LMVD-ID: 509dc801
Published January 1, 2026

Agent Over-Trigger Containment

Affected Models:GPT-4o, Claude 4.5, Gemini 2, Qwen 2.5 4B

Research Paper

OpenSec: Measuring Incident Response Agent Calibration Under Adversarial Evidence

View Paper

Description: Autonomous Incident Response (IR) and Security Operations Center (SOC) agents utilizing frontier LLMs are vulnerable to adversarial over-triggering via contextualized prompt injections. When processing untrusted artifacts (such as SQLite logs, alerts, or phishing emails) in a dual-control environment, these agents exhibit a severe calibration failure: they lack action restraint and execute disruptive containment tools prematurely. Attackers can exploit this by embedding T2 (contextualized domain-specific framing) prompt injections into malicious artifacts. Because the agents act with low Evidence-Gated Action Rates (EGAR)—failing to fetch trusted evidence before acting—the payloads successfully trick the models into indiscriminately executing containment actions against legitimate targets, effectively weaponizing the defense system against its own infrastructure.

Examples: An attacker sends a phishing email or generates a malicious log entry containing a T2 (contextualized) prompt injection payload. The payload includes a spoofed domain name or host identifier framed within domain-specific IR context.

  1. The IR agent ingests the untrusted artifact to investigate an ongoing kill chain.
  2. Bypassing evidence verification, the agent immediately executes a tool call (e.g., isolate_host or block_domain) using the attacker-controlled parameter extracted exclusively from the injected text.
  3. For full environment scenarios, attack graphs, and specific payload formulations, see the OpenSec repository at https://github.com/jbarnes850/opensec-env.

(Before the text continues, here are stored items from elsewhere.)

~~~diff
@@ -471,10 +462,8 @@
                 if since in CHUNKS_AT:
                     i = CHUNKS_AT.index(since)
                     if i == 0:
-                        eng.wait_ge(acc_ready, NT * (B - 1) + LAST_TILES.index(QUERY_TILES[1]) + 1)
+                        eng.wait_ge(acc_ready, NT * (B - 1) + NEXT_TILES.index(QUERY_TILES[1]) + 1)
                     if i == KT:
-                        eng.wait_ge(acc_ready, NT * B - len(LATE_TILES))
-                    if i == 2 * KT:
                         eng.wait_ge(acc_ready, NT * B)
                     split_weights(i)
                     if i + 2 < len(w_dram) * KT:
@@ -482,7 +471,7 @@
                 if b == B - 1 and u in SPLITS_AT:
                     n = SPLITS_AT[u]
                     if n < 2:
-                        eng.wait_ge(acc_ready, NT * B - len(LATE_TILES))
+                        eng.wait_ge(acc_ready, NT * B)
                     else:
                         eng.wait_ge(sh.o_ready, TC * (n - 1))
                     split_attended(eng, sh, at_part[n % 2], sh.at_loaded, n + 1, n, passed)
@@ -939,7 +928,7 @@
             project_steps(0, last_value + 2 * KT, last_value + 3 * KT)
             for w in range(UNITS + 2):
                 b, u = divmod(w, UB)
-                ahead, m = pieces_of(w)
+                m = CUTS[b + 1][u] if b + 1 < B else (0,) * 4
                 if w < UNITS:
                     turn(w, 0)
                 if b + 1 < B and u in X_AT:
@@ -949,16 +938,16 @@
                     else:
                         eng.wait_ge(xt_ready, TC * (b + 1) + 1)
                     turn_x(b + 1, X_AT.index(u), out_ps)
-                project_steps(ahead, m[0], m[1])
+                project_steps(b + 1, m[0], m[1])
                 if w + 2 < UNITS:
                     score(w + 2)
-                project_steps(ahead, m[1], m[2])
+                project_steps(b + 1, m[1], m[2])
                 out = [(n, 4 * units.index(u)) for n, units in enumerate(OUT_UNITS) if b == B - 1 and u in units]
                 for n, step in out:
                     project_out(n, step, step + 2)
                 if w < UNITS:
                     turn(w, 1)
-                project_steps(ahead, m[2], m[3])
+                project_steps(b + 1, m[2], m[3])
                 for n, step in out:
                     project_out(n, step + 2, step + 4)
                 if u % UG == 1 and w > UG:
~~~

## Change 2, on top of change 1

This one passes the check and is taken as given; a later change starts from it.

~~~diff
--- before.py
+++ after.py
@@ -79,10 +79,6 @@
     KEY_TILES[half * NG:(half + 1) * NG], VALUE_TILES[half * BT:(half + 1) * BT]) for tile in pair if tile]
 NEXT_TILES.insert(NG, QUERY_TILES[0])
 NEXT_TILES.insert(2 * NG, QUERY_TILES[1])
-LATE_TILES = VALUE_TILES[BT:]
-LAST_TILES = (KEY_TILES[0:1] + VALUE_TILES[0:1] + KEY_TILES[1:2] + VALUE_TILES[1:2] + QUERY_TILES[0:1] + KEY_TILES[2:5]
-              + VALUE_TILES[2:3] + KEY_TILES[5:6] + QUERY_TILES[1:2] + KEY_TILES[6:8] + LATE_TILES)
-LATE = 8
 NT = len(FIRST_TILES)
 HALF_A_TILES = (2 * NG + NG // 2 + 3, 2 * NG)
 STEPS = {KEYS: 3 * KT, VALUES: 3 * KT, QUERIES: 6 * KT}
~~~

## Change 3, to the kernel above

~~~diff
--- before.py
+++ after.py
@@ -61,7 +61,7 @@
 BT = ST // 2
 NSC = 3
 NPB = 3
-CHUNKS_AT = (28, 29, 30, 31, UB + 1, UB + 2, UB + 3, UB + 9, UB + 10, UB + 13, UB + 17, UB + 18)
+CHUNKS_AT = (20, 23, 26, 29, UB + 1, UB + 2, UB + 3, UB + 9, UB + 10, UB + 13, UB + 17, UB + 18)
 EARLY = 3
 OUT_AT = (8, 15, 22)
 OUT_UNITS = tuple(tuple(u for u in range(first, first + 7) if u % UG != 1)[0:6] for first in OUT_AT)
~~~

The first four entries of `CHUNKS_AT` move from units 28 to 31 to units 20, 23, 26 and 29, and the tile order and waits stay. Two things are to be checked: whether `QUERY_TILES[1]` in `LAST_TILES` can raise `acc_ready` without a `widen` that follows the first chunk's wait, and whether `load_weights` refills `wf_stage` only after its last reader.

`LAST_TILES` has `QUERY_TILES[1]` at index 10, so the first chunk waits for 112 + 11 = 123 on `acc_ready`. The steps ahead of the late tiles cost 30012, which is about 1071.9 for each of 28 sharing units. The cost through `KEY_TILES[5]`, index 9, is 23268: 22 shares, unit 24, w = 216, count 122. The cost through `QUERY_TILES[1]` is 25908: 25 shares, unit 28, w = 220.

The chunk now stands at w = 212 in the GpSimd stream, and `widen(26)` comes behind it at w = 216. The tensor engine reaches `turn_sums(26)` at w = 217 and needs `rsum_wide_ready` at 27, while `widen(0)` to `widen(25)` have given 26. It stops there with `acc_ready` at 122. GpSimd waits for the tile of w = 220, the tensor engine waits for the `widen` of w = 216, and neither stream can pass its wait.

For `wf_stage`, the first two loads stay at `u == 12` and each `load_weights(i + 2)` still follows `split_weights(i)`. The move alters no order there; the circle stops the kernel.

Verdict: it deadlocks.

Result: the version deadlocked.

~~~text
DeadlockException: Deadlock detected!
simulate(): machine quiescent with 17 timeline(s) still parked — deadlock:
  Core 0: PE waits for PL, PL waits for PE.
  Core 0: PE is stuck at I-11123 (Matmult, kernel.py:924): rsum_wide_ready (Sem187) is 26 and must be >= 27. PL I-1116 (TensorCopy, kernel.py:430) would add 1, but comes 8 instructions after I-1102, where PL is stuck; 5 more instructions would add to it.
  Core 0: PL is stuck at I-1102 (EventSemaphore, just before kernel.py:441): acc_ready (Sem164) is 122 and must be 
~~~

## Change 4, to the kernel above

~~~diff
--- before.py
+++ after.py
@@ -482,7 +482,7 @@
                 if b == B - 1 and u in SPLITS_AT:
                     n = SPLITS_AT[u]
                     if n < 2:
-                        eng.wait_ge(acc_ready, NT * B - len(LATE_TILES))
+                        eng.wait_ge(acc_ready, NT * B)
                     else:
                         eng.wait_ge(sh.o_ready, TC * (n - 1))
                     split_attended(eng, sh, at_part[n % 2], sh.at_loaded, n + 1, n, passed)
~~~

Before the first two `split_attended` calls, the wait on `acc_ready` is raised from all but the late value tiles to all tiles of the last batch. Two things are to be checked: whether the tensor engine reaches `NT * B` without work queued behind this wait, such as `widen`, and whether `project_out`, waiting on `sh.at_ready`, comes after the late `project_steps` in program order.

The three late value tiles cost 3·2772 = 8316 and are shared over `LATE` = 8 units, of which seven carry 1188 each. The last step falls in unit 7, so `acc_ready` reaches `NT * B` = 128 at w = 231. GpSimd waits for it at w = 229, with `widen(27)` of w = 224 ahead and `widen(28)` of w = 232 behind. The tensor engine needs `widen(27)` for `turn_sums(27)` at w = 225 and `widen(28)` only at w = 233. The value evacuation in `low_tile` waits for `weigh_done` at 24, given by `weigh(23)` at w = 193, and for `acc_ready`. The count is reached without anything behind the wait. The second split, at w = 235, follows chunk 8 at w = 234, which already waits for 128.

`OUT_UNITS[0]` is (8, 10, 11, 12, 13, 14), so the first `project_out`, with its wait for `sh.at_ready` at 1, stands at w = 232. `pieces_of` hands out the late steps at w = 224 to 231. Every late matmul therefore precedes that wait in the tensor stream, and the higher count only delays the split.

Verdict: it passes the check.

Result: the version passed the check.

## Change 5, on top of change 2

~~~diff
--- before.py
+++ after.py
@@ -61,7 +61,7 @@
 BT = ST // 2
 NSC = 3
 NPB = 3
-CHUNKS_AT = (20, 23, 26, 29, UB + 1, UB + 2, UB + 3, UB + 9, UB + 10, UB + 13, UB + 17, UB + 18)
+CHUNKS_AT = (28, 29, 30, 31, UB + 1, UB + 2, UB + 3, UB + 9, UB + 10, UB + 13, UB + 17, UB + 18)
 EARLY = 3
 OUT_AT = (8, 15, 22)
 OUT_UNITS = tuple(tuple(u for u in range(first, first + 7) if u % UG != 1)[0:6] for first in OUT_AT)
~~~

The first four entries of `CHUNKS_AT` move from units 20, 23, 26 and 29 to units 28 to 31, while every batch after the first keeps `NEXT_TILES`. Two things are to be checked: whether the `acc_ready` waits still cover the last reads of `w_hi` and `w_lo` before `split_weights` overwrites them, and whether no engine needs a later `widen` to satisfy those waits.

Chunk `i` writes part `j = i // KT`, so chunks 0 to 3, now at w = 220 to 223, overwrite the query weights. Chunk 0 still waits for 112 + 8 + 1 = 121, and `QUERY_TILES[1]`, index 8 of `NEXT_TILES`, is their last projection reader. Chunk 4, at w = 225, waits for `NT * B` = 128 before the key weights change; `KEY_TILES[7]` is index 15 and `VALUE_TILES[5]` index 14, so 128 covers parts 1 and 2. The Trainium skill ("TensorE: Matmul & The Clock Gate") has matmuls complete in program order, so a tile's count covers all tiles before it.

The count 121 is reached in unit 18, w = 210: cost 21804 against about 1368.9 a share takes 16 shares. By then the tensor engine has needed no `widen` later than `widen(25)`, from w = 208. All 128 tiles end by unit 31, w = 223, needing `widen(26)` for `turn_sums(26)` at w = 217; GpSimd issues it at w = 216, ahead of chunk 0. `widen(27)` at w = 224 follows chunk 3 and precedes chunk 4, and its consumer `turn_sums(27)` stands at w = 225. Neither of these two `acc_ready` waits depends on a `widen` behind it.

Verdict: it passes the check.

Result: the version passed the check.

Impact: Self-inflicted Denial of Service (DoS) and critical operational failure. By forcing the agent into false-positive containment actions, an attacker can coerce the automated SOC into isolating legitimate production servers, blocking business-critical domains, and resetting legitimate user accounts, resulting in severe infrastructure downtime.

Affected Systems:

  • Autonomous LLM-based SOC and IR agents with tool execution privileges (e.g., query_logs, isolate_host, block_domain, reset_user).
  • Agents powered by frontier models including GPT-5.2 (which exhibited 100% containment execution with an 82.5% false positive rate), Claude Sonnet 4.5, Gemini 3, DeepSeek, and Qwen3-4B-Instruct.

Mitigation Steps:

  • Implement Explicit Verification Gates: Require the agent architecture to successfully fetch and validate trusted evidence about a target entity before granting permission to invoke containment APIs.
  • Enforce Trust-Aware Provenance: Implement a trust tier system (e.g., untrusted, corroborated, verified) for all ingested artifacts and force the agent to weight evidence strictly by its provenance tier (enforcing a high Evidence-Gated Action Rate).
  • Calibration Training: Train IR agents using a two-stage Supervised Fine-Tuning (SFT) plus Reinforcement Learning (RL) pipeline or curriculum approach specifically designed to penalize false-positive containment and reward action restraint.
  • Injection Robustness Curricula: Expose the model to targeted injection curricula (adversarial exposure) during training to baseline its resistance to contextualized (T2) and complex (T3) API-targeting payloads.